==== INPUT
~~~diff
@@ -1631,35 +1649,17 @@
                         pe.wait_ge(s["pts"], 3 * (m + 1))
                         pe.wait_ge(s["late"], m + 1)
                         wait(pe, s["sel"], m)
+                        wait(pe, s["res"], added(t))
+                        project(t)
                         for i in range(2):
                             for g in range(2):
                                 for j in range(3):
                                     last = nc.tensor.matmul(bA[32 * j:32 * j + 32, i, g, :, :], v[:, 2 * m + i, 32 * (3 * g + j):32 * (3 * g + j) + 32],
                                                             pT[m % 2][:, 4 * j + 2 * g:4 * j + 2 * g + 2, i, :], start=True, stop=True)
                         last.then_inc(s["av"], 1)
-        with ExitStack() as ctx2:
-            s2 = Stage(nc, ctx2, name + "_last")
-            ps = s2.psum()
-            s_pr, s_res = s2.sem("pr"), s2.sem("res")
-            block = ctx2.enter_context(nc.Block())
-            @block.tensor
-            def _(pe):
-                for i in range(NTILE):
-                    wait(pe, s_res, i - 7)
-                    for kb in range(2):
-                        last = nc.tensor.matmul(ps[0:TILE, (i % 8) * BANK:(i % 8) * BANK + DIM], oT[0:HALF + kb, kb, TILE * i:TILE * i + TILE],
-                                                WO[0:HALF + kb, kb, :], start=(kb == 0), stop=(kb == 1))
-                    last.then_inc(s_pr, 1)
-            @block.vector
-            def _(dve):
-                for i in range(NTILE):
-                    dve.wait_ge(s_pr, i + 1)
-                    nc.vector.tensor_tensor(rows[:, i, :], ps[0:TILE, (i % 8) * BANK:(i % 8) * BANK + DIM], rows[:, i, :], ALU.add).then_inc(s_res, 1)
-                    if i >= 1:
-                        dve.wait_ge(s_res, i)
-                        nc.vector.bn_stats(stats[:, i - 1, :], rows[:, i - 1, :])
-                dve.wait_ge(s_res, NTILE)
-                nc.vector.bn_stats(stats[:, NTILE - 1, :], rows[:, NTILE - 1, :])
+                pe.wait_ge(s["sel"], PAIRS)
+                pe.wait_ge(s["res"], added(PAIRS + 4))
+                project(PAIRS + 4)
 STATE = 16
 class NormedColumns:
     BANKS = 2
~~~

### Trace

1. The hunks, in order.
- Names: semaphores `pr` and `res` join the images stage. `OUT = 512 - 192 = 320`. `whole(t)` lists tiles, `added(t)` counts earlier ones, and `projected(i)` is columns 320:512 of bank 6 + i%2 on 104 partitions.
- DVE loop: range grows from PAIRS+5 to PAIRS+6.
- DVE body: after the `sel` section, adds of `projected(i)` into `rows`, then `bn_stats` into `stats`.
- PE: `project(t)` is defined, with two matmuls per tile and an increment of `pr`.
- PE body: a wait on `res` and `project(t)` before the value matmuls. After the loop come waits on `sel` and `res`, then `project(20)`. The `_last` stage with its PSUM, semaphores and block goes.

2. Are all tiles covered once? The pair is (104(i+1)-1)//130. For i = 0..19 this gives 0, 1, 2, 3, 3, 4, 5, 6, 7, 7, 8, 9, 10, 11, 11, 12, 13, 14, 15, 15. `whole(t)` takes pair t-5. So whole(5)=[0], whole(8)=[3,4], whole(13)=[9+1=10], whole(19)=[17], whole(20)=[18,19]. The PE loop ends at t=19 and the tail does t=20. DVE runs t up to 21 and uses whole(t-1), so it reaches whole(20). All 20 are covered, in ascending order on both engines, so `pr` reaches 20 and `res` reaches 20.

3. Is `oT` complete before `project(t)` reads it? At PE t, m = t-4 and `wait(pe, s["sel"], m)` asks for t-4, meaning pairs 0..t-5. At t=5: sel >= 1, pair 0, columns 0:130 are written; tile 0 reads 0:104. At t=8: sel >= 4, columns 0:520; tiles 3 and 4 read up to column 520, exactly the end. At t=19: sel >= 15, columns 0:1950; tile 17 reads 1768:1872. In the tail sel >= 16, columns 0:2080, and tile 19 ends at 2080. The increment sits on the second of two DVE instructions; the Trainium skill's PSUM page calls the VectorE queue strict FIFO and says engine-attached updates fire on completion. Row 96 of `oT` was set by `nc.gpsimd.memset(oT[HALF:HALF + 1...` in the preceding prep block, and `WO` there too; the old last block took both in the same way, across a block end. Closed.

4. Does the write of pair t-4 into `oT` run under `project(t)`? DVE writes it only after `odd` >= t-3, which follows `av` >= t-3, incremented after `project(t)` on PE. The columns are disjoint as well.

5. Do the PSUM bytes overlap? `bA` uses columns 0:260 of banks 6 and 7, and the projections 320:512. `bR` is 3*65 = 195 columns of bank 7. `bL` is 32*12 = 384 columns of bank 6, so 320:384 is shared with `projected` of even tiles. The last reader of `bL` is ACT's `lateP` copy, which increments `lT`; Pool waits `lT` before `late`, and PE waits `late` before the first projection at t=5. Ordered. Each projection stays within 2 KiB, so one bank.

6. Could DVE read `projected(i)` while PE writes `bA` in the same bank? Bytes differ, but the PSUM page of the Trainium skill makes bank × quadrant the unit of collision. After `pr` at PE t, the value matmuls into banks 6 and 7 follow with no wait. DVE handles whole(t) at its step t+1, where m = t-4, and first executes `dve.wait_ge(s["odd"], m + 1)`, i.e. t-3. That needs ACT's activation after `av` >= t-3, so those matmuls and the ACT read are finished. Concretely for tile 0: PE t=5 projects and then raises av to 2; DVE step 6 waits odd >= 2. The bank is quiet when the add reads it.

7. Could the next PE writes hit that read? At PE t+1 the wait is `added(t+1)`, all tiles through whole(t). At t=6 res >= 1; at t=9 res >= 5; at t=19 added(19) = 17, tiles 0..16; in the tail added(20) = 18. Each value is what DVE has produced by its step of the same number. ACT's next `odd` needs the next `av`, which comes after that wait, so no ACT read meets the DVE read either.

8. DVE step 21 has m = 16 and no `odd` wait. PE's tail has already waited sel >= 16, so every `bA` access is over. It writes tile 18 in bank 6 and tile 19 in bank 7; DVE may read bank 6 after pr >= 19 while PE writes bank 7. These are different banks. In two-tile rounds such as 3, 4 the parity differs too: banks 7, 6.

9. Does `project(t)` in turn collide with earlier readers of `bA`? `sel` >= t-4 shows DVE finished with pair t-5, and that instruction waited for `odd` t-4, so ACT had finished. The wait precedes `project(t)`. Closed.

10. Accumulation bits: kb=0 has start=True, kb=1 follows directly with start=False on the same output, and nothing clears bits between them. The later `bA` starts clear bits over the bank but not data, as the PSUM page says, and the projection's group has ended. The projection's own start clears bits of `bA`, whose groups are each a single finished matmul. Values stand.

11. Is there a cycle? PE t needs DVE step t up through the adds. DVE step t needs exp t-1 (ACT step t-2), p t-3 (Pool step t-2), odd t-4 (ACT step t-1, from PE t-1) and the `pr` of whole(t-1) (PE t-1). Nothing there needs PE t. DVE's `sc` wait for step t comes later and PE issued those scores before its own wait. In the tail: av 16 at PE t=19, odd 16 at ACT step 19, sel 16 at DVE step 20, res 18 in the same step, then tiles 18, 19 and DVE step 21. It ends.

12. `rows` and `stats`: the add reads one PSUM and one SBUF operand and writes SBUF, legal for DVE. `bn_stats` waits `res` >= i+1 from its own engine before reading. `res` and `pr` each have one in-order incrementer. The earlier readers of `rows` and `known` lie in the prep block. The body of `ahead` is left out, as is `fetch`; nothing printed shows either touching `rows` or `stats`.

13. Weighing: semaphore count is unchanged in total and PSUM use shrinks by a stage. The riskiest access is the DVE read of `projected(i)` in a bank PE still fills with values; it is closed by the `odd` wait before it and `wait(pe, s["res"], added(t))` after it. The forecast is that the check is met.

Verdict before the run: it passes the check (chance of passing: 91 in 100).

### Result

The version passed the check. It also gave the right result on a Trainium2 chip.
========
TO DO
Set down, exactly as they stand above, the lines starting with the line with "7. Could the" and going on through the line with "in turn collide", and no others.

RESPONSE TO THIS TASK
7. Could the next PE writes hit that read? At PE t+1 the wait is `added(t+1)`, all tiles through whole(t). At t=6 res >= 1; at t=9 res >= 5; at t=19 added(19) = 17, tiles 0..16; in the tail added(20) = 18. Each value is what DVE has produced by its step of the same number. ACT's next `odd` needs the next `av`, which comes after that wait, so no ACT read meets the DVE read either.

8. DVE step 21 has m = 16 and no `odd` wait. PE's tail has already waited sel >= 16, so every `bA` access is over. It writes tile 18 in bank 6 and tile 19 in bank 7; DVE may read bank 6 after pr >= 19 while PE writes bank 7. These are different banks. In two-tile rounds such as 3, 4 the parity differs too: banks 7, 6.

9. Does `project(t)` in turn collide with earlier readers of `bA`? `sel` >= t-4 shows DVE finished with pair t-5, and that instruction waited for `odd` t-4, so ACT had finished. The wait precedes `project(t)`. Closed.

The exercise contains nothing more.